Currently, the industries are offering a one-way version of such a system, employing digital CableCARDs. But the industries are trying to develop a system with two-way capability to, among other things, allow consumers to purchase video-on-demand and pay-per-view features through their television remotes.

In the joint industry report, the bodies said they have agreed that “tools capable of implementing elements of selectable output control should be included in iDCRs, subject to encoding rules, which have not yet been defined.”

Selectable output controls could enable a cable company or content owner to restrict delivery of high-definition broadcasts over copy protected digital outputs, such as HDMI/HDCP, while blocking unprotected analog outputs or forcing content delivered over them to be “down-rezed” to standard definition.

The report states that the parties have agreed to “pass through” CGMS-A copy-protection signals, such as those used by HBO to prevent multi-generational copying of its content or the redistribution of that content over the Internet.

“But there is no agreement yet on generating CGMS-A signaling for content output from iDCRs through analog ports,” the report said. “There is a need for a multi-industry means for sending revocation messages to compromised devices.”
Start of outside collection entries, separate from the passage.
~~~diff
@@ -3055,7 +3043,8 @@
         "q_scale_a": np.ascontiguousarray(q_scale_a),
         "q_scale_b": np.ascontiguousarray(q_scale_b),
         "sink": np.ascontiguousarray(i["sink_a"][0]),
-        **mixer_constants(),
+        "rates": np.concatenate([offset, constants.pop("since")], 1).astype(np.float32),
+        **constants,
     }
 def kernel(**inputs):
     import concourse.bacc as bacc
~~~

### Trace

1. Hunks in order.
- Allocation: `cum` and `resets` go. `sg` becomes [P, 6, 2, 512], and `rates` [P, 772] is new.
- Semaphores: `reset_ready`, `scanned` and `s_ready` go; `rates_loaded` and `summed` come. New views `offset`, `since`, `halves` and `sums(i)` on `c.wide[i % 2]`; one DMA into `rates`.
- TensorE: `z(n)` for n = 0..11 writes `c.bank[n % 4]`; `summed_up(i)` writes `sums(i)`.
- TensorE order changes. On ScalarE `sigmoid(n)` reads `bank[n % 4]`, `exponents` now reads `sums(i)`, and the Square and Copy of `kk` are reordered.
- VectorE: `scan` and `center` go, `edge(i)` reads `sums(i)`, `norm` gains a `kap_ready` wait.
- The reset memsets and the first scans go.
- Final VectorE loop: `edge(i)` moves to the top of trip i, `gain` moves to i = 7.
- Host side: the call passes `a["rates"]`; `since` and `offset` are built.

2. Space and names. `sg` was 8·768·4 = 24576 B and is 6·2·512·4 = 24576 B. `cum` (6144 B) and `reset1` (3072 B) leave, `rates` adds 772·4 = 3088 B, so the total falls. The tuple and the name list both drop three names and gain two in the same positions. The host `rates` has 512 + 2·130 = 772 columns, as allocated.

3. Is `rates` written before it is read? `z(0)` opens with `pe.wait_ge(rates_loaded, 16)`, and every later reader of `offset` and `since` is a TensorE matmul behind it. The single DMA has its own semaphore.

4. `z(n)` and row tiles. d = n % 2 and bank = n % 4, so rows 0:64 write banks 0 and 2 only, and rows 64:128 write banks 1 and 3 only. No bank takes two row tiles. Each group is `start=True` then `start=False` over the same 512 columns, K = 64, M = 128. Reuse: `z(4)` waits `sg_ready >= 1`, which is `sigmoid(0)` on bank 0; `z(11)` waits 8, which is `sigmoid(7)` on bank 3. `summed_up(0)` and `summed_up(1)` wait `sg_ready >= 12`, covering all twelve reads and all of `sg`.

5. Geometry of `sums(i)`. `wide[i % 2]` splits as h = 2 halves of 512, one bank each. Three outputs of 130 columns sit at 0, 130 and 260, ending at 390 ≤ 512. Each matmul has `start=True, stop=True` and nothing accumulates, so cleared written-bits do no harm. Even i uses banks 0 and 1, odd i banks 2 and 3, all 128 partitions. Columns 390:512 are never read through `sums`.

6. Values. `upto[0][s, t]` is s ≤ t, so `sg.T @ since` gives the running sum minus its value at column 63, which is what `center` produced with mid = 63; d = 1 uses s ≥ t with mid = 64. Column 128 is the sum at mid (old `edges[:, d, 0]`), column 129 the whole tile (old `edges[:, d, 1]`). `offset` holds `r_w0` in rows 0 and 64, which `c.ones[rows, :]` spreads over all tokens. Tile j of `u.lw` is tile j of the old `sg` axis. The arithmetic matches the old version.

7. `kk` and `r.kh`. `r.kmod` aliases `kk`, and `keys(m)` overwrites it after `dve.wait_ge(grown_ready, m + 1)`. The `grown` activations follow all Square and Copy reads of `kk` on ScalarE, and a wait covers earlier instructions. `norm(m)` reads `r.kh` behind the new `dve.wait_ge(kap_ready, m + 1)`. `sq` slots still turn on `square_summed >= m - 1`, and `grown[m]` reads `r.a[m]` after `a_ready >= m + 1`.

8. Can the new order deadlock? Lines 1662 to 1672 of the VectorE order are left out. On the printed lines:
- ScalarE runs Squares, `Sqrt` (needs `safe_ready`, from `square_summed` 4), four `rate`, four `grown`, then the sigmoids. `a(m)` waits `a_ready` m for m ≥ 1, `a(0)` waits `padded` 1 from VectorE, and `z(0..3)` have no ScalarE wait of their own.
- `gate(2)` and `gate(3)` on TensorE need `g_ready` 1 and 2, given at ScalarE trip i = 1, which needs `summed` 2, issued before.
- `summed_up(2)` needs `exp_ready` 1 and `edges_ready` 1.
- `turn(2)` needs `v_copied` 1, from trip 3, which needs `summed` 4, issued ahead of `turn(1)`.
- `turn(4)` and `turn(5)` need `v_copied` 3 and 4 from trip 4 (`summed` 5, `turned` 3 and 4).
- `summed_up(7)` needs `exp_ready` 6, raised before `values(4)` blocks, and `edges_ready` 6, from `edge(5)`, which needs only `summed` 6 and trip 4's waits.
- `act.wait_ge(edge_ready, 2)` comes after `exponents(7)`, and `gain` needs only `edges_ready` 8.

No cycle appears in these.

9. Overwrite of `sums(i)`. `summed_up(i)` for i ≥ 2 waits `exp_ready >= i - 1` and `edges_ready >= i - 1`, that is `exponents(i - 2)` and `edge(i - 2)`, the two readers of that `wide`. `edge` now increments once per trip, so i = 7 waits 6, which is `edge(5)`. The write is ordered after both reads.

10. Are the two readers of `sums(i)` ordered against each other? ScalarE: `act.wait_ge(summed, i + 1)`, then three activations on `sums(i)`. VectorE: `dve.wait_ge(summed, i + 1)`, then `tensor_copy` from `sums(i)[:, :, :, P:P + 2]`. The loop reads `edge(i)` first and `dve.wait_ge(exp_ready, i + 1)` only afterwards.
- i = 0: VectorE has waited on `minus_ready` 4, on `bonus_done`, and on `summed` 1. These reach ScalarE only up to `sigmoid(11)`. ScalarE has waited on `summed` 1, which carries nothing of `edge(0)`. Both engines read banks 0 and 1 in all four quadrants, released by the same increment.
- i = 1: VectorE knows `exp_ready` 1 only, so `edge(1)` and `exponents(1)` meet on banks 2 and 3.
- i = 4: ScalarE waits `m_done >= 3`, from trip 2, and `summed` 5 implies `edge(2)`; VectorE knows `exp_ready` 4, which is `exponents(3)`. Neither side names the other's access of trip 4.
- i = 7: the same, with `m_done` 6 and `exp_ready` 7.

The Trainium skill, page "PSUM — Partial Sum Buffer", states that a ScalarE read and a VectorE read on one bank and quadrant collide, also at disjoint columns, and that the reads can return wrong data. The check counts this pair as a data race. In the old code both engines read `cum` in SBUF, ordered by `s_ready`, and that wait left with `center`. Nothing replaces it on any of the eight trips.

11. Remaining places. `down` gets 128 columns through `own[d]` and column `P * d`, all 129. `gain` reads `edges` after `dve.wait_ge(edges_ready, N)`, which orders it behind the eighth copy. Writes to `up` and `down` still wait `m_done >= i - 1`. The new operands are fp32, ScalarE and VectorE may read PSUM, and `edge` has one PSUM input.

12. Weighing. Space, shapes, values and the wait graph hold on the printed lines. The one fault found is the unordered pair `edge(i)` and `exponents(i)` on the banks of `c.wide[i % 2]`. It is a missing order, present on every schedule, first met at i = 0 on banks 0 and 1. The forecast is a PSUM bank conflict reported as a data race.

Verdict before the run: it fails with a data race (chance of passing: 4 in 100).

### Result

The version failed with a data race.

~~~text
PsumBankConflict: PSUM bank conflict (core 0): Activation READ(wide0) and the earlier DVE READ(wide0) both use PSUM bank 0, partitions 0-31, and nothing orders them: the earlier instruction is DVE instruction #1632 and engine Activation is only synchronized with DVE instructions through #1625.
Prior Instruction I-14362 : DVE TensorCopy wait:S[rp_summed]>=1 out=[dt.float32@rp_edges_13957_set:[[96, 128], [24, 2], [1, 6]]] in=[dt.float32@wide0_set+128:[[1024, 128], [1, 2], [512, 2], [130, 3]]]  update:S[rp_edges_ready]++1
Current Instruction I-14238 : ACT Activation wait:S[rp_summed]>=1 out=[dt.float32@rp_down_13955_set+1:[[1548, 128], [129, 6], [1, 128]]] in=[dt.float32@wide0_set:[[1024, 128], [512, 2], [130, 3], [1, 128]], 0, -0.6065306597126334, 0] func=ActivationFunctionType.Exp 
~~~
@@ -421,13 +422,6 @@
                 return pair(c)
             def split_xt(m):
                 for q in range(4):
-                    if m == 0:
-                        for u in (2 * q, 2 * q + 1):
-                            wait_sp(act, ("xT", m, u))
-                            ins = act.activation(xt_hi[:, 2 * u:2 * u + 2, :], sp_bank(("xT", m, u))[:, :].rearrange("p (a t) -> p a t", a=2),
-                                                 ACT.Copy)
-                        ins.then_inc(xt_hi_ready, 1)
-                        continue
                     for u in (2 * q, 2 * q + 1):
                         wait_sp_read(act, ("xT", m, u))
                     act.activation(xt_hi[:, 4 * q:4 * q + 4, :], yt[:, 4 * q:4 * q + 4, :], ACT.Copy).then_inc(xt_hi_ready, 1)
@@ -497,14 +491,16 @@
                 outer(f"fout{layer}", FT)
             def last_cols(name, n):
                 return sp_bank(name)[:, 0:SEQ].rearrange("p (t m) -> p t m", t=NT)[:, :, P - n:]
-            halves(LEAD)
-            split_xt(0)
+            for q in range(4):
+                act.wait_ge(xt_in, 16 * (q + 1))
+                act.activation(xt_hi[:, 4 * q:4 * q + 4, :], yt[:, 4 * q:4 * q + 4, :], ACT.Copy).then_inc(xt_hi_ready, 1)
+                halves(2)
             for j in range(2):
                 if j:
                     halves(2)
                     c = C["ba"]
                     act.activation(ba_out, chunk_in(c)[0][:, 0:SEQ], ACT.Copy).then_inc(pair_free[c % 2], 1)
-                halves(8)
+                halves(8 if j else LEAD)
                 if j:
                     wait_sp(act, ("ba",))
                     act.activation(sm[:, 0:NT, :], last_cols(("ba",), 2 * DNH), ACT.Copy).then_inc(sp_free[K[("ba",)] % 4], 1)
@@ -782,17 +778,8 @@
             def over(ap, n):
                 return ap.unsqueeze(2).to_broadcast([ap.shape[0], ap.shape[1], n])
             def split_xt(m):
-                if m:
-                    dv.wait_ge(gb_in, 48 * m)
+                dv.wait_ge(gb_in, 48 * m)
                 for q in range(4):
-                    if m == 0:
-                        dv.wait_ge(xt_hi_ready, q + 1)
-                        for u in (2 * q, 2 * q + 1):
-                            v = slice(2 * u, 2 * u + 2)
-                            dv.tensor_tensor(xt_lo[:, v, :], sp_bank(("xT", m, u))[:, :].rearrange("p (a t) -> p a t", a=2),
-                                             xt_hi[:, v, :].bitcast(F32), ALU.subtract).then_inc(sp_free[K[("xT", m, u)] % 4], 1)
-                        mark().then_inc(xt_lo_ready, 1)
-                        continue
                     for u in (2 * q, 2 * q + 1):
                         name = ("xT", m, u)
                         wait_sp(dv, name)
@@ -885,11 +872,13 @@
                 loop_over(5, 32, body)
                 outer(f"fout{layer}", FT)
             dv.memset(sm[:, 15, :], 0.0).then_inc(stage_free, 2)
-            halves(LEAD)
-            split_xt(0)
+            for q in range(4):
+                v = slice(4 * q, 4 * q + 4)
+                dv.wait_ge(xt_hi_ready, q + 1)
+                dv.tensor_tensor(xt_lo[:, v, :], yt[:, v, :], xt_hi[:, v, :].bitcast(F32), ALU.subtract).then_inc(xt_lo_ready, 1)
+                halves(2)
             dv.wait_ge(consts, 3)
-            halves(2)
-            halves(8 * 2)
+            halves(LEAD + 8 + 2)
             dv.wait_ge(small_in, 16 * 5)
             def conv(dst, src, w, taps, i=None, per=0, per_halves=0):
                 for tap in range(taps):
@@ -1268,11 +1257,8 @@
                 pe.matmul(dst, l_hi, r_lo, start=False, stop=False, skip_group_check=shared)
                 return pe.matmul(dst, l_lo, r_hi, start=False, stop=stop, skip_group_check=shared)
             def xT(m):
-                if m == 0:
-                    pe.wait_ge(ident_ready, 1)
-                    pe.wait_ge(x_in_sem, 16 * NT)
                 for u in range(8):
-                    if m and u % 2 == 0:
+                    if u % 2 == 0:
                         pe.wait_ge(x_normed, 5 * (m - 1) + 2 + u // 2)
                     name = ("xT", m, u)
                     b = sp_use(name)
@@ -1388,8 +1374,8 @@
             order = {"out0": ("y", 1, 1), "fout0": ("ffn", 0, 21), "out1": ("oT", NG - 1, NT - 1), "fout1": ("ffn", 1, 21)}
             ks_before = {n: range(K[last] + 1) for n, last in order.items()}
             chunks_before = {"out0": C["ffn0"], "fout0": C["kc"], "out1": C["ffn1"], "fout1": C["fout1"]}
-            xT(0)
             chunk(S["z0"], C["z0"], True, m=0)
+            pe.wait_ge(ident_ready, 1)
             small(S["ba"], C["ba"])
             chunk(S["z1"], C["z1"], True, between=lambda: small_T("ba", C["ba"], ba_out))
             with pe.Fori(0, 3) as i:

The report said the parties “are in the midst of joint engineering discussions on how device resources can be shared practically between cable applications and other applications of the iDCR.”

At issue is “developing language for the submission of Engineering Change Requests” that may be needed during their negotiation period to improve, clarify and adjust the OpenCable Application Platform (OCAP) software specifications, through CableLabs’ engineering change process.

OCAP is CableLabs’ administered software that can be used to create a common platform for the deployment of interactive services.

The industries have agreed to proceed in discussions under a framework recommended to the Commission that would enable iDCR devices to include mutually defined refinements to OCAP.

The associations are also said to be developing an Implementers Guide to assist manufacturers in bringing OCAP products to market.

“There are technical and procedural issues that remain to be addressed,” the report states.

Meanwhile, the report said the parties have agreed to use the term “Interactive Digital Cable Ready” exclusively for complaint products. The parties would jointly trademark the terms without compensation and require the terms be used only to describe products that are in compliance with FCC regulations.